Items from a data source
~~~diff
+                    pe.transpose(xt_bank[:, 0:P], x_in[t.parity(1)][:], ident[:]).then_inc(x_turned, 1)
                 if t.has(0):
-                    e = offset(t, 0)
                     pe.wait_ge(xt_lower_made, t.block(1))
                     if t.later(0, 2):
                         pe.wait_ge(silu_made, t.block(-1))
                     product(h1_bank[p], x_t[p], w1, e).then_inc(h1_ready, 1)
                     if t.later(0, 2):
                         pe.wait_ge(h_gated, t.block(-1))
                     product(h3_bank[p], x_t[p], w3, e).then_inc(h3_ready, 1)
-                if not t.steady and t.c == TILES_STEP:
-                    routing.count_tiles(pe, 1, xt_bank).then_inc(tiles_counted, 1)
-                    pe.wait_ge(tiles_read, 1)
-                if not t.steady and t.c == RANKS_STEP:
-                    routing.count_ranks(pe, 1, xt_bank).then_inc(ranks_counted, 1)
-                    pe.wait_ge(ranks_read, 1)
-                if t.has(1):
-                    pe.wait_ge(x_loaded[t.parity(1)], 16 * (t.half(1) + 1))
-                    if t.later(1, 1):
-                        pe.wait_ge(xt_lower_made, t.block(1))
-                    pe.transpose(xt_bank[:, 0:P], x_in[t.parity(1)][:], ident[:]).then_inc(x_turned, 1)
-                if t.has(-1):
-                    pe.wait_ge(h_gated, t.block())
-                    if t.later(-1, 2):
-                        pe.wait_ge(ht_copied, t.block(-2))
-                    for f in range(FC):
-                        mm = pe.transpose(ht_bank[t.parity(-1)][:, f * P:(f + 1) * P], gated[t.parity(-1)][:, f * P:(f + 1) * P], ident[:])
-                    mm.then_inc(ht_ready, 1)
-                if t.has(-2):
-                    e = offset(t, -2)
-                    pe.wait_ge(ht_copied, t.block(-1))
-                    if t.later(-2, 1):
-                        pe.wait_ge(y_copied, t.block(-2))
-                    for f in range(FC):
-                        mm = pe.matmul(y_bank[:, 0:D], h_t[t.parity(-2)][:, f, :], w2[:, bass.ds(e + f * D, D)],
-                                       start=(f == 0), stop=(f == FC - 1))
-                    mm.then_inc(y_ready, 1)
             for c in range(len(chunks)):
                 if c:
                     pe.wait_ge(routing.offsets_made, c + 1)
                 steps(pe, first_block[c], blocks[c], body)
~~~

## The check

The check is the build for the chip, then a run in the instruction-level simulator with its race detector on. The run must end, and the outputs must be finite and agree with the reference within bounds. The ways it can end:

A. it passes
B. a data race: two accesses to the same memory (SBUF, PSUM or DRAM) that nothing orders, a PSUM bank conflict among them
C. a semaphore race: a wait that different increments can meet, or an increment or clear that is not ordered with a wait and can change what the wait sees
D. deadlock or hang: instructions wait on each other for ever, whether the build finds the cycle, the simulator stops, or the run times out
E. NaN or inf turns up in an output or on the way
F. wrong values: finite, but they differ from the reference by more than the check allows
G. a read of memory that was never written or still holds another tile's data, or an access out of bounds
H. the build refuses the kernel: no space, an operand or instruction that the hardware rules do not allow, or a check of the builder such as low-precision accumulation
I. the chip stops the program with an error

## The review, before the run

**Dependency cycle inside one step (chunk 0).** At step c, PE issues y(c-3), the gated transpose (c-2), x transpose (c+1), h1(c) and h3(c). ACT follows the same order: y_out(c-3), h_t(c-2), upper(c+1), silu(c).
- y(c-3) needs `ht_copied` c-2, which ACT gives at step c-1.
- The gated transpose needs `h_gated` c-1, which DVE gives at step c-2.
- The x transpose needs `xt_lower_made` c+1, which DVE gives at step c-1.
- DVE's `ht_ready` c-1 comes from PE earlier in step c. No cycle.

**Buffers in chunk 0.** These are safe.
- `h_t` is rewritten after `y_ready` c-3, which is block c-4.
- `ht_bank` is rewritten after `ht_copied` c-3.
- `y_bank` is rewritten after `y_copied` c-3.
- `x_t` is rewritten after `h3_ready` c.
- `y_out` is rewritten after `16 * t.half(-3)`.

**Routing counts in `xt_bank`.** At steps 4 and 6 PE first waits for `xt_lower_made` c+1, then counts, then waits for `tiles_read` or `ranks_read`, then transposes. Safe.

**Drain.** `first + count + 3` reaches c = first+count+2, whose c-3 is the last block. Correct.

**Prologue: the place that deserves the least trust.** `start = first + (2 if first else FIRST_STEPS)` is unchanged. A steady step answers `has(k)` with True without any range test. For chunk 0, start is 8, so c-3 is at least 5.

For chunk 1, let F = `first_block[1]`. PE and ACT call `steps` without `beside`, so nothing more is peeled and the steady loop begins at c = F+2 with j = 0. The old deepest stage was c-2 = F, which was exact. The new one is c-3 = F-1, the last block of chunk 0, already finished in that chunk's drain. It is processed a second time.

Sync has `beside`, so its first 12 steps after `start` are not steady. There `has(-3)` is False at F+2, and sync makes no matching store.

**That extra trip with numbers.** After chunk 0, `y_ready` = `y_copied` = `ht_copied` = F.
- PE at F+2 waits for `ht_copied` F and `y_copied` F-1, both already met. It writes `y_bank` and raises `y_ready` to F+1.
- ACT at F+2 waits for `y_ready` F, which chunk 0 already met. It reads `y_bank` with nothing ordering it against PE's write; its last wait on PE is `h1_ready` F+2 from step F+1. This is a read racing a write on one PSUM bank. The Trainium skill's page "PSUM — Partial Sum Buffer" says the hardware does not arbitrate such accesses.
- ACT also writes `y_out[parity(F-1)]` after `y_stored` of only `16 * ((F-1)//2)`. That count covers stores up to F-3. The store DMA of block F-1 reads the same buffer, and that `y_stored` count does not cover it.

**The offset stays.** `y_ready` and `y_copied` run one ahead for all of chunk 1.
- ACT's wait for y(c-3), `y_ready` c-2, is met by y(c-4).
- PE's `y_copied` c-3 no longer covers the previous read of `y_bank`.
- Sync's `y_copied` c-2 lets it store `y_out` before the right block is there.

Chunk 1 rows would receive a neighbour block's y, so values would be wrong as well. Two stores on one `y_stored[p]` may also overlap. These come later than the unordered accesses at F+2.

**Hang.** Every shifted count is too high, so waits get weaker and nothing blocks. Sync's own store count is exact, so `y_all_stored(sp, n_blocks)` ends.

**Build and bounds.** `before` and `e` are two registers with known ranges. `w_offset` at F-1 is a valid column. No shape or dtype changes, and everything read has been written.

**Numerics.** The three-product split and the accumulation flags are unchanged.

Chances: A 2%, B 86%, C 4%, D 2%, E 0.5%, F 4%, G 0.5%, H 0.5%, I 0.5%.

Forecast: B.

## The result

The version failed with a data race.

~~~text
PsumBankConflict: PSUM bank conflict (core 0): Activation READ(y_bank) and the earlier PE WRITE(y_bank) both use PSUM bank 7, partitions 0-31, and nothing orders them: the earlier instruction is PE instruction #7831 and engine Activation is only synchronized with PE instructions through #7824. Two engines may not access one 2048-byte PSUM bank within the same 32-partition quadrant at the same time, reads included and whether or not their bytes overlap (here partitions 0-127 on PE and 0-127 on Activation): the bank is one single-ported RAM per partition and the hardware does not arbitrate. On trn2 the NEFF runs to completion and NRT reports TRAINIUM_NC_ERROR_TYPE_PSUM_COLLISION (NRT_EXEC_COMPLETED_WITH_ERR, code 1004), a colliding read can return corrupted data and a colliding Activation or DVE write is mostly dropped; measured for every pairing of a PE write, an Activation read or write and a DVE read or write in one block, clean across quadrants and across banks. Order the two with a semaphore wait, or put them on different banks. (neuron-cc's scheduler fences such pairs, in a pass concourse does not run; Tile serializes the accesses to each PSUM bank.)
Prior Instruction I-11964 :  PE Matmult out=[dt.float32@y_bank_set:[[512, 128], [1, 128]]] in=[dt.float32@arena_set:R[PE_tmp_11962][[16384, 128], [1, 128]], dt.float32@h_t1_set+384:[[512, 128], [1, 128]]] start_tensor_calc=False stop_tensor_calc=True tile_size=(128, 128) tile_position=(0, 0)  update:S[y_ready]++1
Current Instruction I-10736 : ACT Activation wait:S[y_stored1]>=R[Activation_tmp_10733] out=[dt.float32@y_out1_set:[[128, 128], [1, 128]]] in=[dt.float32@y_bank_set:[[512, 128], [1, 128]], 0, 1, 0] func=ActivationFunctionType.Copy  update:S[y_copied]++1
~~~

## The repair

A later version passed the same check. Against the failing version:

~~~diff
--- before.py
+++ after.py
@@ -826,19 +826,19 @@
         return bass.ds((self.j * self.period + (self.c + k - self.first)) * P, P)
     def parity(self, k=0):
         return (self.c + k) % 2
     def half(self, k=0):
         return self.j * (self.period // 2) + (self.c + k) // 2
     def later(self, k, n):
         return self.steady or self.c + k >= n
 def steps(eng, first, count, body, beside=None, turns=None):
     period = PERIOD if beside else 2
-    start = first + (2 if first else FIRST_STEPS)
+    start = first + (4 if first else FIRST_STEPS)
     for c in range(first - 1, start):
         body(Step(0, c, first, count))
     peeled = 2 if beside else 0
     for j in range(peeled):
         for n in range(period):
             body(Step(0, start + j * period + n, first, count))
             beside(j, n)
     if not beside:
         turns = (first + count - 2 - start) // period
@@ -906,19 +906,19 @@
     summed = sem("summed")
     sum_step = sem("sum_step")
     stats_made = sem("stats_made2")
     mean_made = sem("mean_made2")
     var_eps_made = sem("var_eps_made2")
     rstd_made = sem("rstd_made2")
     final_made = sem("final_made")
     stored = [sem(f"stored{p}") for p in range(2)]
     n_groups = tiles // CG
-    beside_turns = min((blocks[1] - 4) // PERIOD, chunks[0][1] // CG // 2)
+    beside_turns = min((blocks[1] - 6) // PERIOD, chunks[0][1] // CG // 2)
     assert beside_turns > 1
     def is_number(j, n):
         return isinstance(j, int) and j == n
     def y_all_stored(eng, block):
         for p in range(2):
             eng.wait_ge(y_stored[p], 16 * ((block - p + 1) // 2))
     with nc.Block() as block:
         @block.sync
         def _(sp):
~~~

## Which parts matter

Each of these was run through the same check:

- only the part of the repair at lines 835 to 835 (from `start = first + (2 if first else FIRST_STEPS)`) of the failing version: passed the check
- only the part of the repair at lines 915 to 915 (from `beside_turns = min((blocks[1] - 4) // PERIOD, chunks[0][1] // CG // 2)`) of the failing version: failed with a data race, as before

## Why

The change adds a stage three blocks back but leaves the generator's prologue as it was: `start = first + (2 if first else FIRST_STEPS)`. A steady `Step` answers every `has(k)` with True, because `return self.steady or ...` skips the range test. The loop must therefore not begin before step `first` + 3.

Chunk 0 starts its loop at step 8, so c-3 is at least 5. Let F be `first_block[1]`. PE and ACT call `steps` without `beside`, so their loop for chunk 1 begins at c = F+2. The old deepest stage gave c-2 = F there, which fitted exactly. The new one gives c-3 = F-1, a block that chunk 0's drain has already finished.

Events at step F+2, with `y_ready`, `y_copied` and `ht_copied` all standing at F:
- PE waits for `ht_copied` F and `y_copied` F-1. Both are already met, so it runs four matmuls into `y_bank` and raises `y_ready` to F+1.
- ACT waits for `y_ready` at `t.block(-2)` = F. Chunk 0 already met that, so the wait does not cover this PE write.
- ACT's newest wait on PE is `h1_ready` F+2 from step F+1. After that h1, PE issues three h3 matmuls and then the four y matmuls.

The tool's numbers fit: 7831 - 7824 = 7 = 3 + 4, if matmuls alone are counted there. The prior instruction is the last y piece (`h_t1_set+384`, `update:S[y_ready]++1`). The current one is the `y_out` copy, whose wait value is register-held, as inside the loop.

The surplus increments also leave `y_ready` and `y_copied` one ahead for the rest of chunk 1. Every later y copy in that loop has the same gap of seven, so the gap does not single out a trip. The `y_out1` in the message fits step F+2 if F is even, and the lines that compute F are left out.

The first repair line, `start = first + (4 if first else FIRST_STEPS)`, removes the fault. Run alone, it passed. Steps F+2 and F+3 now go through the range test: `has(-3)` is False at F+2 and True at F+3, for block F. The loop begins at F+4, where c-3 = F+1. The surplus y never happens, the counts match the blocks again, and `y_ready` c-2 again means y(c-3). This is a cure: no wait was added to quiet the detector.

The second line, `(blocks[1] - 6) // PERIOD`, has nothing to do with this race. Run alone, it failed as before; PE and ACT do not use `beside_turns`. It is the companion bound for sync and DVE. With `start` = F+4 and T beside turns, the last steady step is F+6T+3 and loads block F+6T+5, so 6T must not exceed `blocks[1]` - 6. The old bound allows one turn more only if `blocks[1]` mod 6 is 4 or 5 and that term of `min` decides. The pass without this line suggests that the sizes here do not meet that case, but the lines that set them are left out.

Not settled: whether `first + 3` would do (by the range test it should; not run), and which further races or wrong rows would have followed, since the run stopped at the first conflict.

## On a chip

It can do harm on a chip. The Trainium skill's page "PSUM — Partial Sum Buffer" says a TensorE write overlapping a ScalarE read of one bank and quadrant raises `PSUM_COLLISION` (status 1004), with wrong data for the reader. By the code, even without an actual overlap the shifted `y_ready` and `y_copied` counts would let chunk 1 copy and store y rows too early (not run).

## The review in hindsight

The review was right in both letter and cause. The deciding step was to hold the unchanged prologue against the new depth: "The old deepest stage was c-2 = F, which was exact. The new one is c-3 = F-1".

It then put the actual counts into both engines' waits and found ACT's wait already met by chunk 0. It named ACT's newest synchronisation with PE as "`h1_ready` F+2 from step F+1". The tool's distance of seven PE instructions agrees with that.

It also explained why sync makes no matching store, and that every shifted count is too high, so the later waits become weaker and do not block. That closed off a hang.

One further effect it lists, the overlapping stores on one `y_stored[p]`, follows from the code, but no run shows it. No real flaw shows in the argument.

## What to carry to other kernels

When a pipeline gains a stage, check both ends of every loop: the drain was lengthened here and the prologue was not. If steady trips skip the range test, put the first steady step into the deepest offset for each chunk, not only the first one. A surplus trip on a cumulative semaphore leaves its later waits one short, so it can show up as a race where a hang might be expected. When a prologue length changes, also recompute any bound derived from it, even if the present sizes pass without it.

### [TASK PROMPT]
What lines above hold the word "matmuls"? Pull each one out.

### [SOLUTION BELOW]
- PE waits for `ht_copied` F and `y_copied` F-1. Both are already met, so it runs four matmuls into `y_bank` and raises `y_ready` to F+1.
- ACT's newest wait on PE is `h1_ready` F+2 from step F+1. After that h1, PE issues three h3 matmuls and then the four y matmuls.
The tool's numbers fit: 7831 - 7824 = 7 = 3 + 4, if matmuls alone are counted there. The prior instruction is the last y piece (`h_t1_set+384`, `update:S[y_ready]++1`). The current one is the `y_out` copy, whose wait value is register-held, as inside the loop.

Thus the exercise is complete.